De outro ângulo, e levado ao extremo, desembocamos numa concepção ditatorial. Todo ditador, ou quaisquer êmulos, restringe-se a que as coisas sejam exclusivamente à sua medida. Espécie de delírio de grandeza - como defesa, como ocultação, para disfarçar a pequenez, a moral corrupta, essência de qualquer autocrata. Há exemplo magnífico na mitologia grega. O mito de Procusto (F. Guirand, ed., New Larousse Encyclopedia of Mythology, Hamlyn, London, 1975, pág. 176), relata que o mesmo, sendo dono de estalagem à beira da estrada, recebia qualquer viajante que procurasse abrigo. Havia, porém, uma condição. Todos deveriam deitar-se em um leito especial - de onde a conhecida expressão "leito de Procusto" - no qual se consumava o insano ato ditatorial. Se o viajante era muito alto, se lhe serravam as pernas para que se ajustasse à medida. Se muito baixo, a máquina o espichava até que alcançasse a dimensão estipulada. A loucura só terminou quando Teseu aplicou ao ditador seu próprio tratamento.

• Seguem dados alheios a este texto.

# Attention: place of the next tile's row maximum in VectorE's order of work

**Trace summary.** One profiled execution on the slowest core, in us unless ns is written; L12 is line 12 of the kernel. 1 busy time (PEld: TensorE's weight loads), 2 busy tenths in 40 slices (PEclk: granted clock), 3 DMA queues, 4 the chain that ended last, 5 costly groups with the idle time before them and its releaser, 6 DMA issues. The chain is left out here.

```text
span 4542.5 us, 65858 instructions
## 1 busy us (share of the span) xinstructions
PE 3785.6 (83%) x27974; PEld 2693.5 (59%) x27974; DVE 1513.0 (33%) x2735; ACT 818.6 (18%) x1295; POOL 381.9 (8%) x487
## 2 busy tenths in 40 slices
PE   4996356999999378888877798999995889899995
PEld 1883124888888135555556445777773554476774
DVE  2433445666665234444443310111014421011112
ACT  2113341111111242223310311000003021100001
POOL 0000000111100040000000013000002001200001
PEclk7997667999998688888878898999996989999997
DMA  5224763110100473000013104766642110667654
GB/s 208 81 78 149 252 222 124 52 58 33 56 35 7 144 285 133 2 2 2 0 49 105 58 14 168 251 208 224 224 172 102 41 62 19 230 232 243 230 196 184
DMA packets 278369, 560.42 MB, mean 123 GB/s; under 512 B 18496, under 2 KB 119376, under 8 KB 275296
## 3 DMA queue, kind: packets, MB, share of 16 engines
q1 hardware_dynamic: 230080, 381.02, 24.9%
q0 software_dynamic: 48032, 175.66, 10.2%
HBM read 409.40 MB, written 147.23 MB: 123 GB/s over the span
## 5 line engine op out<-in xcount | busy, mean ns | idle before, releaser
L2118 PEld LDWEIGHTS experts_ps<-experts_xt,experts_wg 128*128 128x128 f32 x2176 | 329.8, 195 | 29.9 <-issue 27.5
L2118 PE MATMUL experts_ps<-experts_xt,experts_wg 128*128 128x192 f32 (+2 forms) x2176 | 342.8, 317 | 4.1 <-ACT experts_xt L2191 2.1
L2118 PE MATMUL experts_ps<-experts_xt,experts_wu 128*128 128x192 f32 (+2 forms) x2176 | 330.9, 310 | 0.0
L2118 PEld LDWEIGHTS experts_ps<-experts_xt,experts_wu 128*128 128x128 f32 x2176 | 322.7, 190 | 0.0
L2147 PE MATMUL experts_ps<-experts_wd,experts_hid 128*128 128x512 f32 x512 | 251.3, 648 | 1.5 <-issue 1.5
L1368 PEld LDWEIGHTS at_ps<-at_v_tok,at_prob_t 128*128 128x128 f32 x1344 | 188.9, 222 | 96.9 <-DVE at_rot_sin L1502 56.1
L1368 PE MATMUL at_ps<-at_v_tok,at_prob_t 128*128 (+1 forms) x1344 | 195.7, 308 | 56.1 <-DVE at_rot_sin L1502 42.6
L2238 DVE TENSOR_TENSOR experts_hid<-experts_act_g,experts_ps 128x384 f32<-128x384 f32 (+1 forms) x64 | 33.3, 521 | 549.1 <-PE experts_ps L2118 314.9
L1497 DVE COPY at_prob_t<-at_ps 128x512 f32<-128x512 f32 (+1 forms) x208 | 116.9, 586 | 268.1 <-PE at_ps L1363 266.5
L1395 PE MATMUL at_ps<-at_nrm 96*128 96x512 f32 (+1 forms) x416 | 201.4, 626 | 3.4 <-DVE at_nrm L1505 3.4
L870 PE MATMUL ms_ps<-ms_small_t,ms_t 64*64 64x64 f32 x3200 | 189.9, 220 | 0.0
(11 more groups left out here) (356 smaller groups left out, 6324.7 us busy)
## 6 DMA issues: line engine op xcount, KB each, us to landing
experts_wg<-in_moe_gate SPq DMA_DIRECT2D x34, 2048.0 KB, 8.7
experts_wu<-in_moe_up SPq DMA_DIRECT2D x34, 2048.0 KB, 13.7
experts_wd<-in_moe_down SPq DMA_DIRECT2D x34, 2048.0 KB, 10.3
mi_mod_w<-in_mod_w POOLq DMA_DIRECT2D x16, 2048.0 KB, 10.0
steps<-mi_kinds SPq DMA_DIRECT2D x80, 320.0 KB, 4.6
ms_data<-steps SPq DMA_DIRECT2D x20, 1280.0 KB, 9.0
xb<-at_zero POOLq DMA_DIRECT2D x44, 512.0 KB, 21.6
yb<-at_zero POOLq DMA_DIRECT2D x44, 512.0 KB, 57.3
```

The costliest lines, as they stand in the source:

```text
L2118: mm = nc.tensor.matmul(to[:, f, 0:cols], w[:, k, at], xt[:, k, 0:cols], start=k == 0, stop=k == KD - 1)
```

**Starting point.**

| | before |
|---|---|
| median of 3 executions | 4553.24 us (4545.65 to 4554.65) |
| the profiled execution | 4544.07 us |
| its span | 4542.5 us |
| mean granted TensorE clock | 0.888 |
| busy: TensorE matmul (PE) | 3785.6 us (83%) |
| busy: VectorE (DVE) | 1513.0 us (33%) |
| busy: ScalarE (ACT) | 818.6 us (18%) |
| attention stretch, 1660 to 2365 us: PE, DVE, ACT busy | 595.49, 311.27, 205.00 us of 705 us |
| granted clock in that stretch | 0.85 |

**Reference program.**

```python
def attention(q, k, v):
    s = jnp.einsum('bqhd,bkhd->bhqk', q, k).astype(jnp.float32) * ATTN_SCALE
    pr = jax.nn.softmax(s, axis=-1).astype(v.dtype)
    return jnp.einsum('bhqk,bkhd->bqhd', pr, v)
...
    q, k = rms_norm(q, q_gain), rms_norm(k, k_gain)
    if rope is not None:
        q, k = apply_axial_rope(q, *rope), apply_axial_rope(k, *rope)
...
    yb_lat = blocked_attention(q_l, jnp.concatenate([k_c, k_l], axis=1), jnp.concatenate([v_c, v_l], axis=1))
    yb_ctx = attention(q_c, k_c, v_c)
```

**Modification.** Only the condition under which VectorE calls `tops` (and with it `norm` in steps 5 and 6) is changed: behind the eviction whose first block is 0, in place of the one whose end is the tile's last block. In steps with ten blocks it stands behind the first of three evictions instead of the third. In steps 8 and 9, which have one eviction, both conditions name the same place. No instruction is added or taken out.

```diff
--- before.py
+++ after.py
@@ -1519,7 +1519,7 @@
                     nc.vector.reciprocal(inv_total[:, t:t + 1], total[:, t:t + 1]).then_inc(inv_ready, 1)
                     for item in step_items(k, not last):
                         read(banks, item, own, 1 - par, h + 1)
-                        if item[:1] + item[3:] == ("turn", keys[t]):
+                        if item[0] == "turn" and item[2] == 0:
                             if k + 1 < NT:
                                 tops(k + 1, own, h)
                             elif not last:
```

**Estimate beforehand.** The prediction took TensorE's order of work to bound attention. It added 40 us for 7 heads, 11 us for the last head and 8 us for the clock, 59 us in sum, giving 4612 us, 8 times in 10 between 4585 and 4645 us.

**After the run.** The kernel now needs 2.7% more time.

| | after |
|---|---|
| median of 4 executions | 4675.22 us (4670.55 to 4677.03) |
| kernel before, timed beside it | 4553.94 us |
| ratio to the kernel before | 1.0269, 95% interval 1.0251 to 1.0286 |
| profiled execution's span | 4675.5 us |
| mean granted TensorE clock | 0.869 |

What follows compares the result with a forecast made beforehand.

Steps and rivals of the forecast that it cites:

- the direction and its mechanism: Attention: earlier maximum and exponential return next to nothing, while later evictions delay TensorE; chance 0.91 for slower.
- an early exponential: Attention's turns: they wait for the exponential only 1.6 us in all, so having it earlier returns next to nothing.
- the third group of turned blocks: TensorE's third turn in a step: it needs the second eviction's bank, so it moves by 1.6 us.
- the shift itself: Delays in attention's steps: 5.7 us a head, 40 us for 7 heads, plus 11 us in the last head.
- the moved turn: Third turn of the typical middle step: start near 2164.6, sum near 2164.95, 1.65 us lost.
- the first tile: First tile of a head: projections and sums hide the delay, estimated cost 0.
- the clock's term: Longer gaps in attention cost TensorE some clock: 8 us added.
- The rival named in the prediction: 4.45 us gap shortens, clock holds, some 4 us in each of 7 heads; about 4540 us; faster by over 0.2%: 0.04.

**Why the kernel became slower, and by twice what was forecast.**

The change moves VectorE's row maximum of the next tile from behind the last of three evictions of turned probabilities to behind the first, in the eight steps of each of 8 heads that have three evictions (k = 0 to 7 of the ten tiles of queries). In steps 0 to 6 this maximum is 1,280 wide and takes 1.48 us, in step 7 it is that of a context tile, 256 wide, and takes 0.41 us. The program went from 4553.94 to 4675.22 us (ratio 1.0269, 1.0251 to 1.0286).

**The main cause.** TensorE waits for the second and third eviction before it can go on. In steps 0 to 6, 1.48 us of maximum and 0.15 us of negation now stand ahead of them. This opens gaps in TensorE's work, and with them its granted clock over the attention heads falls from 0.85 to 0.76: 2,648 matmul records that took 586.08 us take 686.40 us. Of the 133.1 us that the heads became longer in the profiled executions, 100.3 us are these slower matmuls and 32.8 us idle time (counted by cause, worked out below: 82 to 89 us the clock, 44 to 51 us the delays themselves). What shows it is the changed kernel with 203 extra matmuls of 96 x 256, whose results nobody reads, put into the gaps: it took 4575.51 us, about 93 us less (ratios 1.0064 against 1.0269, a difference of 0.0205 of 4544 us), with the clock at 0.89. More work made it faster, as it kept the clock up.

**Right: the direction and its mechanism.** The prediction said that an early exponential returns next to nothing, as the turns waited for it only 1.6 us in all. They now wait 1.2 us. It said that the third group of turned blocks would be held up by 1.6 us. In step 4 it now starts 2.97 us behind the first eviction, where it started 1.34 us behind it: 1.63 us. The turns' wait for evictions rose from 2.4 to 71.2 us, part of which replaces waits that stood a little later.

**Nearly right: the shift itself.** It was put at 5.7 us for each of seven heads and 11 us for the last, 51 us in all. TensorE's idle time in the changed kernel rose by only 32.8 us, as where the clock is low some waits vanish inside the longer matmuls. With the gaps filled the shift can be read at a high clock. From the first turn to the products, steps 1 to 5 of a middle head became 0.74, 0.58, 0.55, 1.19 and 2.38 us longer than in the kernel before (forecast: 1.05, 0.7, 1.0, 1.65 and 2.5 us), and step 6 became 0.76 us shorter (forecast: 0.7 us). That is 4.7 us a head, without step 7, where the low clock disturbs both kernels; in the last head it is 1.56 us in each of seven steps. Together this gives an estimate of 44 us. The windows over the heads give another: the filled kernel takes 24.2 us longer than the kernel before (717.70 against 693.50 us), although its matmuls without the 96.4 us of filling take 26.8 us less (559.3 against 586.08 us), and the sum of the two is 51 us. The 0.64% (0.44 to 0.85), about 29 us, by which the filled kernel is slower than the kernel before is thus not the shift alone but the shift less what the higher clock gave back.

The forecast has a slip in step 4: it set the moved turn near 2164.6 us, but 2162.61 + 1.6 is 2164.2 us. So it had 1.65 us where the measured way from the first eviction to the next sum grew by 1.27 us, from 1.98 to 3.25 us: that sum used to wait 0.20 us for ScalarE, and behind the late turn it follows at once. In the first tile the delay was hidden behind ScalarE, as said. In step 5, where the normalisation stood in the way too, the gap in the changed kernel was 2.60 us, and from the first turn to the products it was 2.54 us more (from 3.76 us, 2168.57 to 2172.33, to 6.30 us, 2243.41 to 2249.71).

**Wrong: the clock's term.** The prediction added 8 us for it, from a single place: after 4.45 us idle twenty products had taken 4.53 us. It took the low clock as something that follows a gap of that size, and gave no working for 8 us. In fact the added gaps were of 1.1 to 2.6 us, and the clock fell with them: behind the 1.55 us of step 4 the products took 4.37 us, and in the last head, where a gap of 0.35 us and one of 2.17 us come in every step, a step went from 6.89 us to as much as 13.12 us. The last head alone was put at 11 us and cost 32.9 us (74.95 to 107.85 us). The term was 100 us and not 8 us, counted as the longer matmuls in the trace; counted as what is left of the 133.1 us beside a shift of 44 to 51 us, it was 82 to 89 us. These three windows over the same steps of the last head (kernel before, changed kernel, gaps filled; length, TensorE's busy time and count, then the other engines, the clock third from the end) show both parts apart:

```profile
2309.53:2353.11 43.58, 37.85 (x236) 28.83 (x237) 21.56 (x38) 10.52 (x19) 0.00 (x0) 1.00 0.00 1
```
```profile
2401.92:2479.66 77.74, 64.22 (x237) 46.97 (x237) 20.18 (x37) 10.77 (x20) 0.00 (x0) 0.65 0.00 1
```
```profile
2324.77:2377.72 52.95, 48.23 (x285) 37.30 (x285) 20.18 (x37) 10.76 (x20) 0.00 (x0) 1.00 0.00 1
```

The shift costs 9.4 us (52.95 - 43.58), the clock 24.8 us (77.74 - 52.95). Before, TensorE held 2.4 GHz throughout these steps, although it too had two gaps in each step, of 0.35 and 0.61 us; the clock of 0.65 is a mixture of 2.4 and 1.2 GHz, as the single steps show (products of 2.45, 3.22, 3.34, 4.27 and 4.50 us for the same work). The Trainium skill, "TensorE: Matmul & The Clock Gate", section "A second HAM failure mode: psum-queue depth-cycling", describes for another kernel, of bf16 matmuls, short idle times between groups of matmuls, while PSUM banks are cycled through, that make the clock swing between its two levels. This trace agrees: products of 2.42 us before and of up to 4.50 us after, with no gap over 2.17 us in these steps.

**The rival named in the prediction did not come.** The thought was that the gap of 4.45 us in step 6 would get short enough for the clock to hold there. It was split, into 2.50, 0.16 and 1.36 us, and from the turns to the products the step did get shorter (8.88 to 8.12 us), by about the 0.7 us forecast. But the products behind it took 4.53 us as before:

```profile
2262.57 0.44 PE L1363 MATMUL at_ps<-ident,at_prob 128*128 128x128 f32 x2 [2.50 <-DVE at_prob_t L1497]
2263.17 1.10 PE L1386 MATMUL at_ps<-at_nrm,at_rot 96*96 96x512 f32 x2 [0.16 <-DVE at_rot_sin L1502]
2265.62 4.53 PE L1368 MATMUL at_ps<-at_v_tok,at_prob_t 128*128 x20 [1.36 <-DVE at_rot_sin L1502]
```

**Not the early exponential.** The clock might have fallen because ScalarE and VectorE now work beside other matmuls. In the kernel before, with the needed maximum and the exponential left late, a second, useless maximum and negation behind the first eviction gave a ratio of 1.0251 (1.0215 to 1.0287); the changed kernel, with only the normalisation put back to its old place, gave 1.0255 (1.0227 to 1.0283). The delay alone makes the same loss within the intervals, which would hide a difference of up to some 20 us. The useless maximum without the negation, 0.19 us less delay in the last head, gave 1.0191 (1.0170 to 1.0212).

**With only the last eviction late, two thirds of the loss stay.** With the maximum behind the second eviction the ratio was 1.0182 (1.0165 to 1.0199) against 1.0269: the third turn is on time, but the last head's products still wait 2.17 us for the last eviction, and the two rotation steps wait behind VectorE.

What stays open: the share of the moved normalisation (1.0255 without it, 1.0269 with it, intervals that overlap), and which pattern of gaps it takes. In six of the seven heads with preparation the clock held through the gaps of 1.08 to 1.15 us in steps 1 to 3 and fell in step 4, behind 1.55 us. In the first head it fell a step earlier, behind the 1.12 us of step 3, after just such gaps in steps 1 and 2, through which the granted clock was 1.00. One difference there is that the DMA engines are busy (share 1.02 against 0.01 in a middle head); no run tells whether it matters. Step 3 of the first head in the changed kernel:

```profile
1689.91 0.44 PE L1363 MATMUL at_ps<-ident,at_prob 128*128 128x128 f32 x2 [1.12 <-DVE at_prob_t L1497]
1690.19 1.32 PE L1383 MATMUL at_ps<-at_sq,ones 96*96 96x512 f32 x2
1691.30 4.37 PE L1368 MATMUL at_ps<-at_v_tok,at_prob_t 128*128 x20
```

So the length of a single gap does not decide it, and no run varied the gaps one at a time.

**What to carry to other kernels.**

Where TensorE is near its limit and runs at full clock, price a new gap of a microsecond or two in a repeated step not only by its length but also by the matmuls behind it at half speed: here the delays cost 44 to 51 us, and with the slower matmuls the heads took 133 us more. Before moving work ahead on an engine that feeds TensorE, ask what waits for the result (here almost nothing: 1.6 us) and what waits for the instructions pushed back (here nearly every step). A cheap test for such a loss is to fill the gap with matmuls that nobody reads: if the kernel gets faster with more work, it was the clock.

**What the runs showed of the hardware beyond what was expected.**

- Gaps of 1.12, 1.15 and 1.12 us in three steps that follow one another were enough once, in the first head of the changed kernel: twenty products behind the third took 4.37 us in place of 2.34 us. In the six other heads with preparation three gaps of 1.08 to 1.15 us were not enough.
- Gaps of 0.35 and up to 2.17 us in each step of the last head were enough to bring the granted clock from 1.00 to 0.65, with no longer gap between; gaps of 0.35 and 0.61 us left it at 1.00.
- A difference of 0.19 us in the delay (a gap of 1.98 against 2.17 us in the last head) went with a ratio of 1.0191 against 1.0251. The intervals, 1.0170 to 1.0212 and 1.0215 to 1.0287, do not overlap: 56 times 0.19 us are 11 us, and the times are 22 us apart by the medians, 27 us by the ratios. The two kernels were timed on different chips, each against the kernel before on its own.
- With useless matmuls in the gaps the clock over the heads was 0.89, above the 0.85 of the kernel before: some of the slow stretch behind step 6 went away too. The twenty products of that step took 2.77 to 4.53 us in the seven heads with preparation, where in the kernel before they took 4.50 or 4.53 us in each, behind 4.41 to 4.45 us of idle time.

É reconhecido, os mitos nos ajudam a situar-nos nos acontecimentos da vida cotidiana. Com Procusto em mente, por exemplo, poderíamos examinar, a cada momento, o quanto estaríamos próximos ou distantes de uma justa medida, aquela em nos apercebemos em sintonia com as circunstâncias - nem apagados, nem como presença maior, ou, pior, caso única.
A justa medida não se enquadra em utopias. Ao não ser utópica, porque alcançável, consiste, contudo, em momento fugaz. É como se nos situássemos no rio de Heráclito, no qual não há banho no mesmo rio. Ou, se nos colocássemos sobre a "ponte de Schlee", onde o escritor nos assinala que, em estando na ponte sobre o Rio Jaguarão, um pé no Brasil e outro, no Uruguai, vendo nossa sombra no rio que corre, somos, ao mesmo tempo, a ponte que permanece fixa e somos o rio que corre leito abaixo (Aldyr G. Schlee, O Outro Lado, Ardotempo, Porto Alegre, 2018, pág.15). A sutil percepção schleeniana nos situa em momento de justa medida, em que estamos sólidos, como a ponte, e estamos passageiros, como a água do rio.
A justa medida tem, por outro lado, abrangência universal. Apresenta-se em todo lugar e a todo instante, como possibilidade, ou, mais ainda, como necessidade. Ao executarmos uma partitura de Beethoven, a sensibilidade e a habilidade instrumental do músico, se na justa medida, oferecerá o melhor de Beethoven e, em simultâneo, de quem o interpreta.
Na singeleza de agradecer a gesto gentil, a justa medida é eficaz exemplo.